Sonnenuntergang Ostsee - © Liisa
Gesehen: diesen Beitrag [und mich ziemlich aufgeregt darüber]
Gehört: einen neu entdeckten Podcast namens „Revolutions“ [Danke Michael für den Hinweis bei Twitter!]
Gelesen: u.a. (1) „Zu Besuch bei den Supermarkt-Tomaten
(2) ArtikelDie vier Krisen des Euro“ [Ulrike Herrmann erklärt in verständlichen Worten das, was „Eurokrise“ genannt wird und verhilft so wieder zu etwas mehr Durchblick, worum es überhaupt geht]
(3) „Schlangenkopf“ von Ulrich Ritzel
Getan: (1) in Wismar gewesen und nach all den Jahren endlich mal Frau Indica leibhaftig getroffen
(2) in niederländischen Archiven recherchiert und dabei eine Menge neuer niederländischer Vokabeln gelernt wie huwelijk, overleden, houtzager, schuitenvoerder, dwangarbeiders
Gegessen: u.a. Penne al arrabiata, Bagel mit Seelachs auf cream cheese, Windbeuteltorte, Apfelkompott von den diesjährigen Äpfeln aus unserem Garten, Birnenkompott von diesjährigen Birnen aus Nachbars Garten;
Getrunken: heiße Schokolade mit Kokos-Sahnehäubchen
Geärgert: (1) über Schmerztabletten, die nicht wirklich was bringen [Hallo? Schmerz, zieh endlich Leine!]
(2) mal wieder über die europäische Flüchtlingspolitik und die zynischen Äußerung, die unser Innenminister immer wieder zu dieser Thematik von sich gibt
(3) meine Krankenkasse zwingt mich jetzt quasi zur elektronischen Gesundheitskarte, indem sie einfach alle nicht elektronischen Gesundheitskarten zum 1. Januar 2014 für ungültig erklärt, egal wie lange die Gültigkeitsdauer vorher angegeben war [schmöchte das nicht!!]
Gefreut: u.a. Frau Indica, wie sie leibt und lebt, kennengelernt zu haben
Gelacht: über den Tweet „Das kann kein Zufall sein, dass sich Donnerstag auf Absinth reimt“ [von @diemitderkamera; da hat wohl die „Grüne Fee“ ordentlich zugeschlagen ;o)]
Gedacht: (1) tja … (in vielerlei Hinsicht) [im Hinblick auf das Wahlergebnis]
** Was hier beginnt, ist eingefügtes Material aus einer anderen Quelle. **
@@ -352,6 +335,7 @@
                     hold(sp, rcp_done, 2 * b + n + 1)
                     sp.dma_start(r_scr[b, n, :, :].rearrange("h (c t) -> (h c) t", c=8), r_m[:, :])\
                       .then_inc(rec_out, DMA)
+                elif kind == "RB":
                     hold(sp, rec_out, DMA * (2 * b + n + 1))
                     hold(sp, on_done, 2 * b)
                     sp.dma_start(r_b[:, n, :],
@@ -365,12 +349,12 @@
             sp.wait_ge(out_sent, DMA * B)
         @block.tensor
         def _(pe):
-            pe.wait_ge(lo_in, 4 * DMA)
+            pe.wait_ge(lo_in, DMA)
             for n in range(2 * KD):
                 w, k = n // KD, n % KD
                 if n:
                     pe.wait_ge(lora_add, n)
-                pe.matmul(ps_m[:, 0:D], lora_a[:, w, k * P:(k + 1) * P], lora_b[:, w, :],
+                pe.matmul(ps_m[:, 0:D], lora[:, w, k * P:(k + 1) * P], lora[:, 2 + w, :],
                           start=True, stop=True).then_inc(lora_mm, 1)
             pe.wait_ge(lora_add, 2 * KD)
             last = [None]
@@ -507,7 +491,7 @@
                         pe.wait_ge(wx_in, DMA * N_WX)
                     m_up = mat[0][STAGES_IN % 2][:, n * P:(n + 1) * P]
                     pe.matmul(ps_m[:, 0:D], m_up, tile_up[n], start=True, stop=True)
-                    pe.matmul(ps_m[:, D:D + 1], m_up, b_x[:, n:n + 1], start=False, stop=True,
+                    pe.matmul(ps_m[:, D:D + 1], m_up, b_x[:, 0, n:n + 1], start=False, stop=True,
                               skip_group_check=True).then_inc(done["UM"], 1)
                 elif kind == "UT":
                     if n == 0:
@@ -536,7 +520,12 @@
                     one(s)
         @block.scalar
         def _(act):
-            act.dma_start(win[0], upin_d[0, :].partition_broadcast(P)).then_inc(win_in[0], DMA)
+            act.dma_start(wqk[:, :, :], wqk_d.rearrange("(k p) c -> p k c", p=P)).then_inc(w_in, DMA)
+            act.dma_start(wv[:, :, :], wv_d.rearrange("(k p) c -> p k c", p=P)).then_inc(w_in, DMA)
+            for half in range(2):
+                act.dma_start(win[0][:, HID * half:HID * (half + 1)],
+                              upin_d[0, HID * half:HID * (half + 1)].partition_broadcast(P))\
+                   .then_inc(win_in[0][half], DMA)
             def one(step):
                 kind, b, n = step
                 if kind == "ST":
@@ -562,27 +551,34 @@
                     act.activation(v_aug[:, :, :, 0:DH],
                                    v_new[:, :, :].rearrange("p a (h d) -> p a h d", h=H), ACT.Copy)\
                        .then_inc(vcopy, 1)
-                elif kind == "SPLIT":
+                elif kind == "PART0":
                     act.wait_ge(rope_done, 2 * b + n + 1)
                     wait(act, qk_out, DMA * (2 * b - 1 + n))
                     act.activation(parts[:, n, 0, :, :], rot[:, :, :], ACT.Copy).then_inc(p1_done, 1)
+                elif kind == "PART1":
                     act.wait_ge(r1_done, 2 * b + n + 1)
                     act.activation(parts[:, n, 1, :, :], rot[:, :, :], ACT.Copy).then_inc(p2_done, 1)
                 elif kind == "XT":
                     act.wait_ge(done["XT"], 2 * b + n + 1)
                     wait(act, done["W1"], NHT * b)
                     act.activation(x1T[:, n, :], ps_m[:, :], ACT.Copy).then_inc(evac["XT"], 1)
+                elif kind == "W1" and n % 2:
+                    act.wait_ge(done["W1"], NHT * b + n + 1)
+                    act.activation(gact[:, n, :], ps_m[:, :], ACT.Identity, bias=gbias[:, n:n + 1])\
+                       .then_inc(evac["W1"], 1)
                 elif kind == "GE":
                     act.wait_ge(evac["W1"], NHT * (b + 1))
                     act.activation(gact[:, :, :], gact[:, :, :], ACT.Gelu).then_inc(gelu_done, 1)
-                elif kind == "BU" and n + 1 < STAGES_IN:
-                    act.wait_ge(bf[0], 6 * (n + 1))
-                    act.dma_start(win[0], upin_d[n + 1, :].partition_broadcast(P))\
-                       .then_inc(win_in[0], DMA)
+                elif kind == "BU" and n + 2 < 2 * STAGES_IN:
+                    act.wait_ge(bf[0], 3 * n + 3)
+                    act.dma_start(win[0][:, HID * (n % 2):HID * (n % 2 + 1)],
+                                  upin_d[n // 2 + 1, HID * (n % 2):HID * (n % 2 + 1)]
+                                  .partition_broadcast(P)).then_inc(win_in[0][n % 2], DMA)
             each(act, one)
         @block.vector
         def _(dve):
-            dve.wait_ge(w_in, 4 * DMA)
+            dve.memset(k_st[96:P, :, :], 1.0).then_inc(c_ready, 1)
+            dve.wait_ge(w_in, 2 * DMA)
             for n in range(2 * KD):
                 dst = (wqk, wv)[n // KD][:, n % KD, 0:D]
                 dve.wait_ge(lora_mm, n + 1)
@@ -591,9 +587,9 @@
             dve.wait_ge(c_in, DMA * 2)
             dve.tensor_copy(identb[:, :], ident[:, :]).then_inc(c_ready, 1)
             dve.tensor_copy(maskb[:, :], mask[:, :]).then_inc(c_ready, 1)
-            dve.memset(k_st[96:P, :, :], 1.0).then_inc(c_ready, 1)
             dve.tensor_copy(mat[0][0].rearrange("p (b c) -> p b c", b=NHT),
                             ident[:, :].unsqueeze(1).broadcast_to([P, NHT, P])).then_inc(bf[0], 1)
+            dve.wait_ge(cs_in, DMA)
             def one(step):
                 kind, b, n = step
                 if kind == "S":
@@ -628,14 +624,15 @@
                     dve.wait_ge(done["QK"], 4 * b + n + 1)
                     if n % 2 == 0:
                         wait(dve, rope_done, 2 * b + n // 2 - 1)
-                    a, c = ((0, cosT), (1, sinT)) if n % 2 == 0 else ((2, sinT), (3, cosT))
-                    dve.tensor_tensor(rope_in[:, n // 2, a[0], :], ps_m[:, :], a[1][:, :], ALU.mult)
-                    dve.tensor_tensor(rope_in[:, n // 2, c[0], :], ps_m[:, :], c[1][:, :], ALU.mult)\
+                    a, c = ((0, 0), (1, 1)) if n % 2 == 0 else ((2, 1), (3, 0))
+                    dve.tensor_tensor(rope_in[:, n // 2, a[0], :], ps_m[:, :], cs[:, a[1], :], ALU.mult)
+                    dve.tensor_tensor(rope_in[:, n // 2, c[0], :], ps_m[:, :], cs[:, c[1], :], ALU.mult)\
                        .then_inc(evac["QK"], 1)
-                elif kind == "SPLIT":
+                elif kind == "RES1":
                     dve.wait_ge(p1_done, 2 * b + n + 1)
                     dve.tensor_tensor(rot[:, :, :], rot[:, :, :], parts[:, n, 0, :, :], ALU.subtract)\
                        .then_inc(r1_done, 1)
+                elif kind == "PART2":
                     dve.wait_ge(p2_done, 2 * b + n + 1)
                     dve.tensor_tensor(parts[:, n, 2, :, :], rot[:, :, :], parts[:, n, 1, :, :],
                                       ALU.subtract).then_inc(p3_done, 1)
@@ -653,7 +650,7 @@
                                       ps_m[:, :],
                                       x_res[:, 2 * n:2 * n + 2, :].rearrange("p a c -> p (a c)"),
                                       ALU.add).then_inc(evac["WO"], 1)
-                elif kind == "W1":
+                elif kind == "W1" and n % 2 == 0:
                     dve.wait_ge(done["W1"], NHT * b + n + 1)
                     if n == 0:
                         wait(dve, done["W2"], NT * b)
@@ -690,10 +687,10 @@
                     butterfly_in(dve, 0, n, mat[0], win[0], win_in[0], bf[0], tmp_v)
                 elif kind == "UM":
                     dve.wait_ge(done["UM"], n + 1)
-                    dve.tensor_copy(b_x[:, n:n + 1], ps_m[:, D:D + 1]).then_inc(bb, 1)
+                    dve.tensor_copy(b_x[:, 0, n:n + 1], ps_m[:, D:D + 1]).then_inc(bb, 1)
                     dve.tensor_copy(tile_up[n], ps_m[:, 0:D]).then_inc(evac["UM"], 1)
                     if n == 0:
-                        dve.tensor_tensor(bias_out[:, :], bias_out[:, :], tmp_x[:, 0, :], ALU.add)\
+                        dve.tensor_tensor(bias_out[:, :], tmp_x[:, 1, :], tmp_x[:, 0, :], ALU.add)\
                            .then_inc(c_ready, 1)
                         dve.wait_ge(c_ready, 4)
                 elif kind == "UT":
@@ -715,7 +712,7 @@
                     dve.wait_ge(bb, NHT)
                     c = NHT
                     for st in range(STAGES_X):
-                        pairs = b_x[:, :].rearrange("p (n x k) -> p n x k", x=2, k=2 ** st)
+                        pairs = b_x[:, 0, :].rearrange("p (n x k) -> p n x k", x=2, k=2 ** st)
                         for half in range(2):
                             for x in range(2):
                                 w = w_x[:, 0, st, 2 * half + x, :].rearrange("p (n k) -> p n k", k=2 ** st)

(2) so fühlt es sich also an, wenn einem ein sog. „Familiengeheimnis“ mitten ins Leben explodiert und plötzlich diverse Groschen, die bis dahin geklemmt haben, fallen
(3) Wiederbeleben ist ja schön und gut, aber wirklich um jeden Preis? [Im Bezug auf die Erste-Hilfe-Kampagne, die gefahren wurde/wird und die die Deutschen animieren soll, williger und fähiger zu werden Wiederbelebungsmaßnahmen zu ergreifen. Einerseits ja sicher sinnvoll und gut. Andererseits habe ich zu viele Fälle mitbekommen, wo auf Biegen und Brechen wiederbelebt wurde und die „Wiederbelebten“ danach lebenslange Pflegefälle waren oder eben im Wachkoma. Das mag nicht jeder Betroffene wollen und wünschen. Ein Arzt sprach in einem Interview von Wiederbelegungsversuchen bis zu zwei Stunden, weil es schon gelungen sei, Menschen nach zwei Stunden fortgesetzer Wiederbelebungsversuche ins Leben zurückzuholen.]
Geklickt: (1) Alberti’s Window [Danke Anke Gröner!]
(2) In which I go out drinking with German writers [Keine Ahnung, wie dieses Blog bisher an mir vorübergehen konnte! Katy Derbyshire geht mit deutschen Schriftstellern und Schriftstellerinnen etwas trinken und erzählt, worüber sie sich unterhalten haben und was so passiert ist; Danke an Isa für den Hinweis!]
(3) Absence of Water [Gigi Cifali hat verlassene leere Schwimmbäder fotografiert; Danke für den Hinweis Kiki!]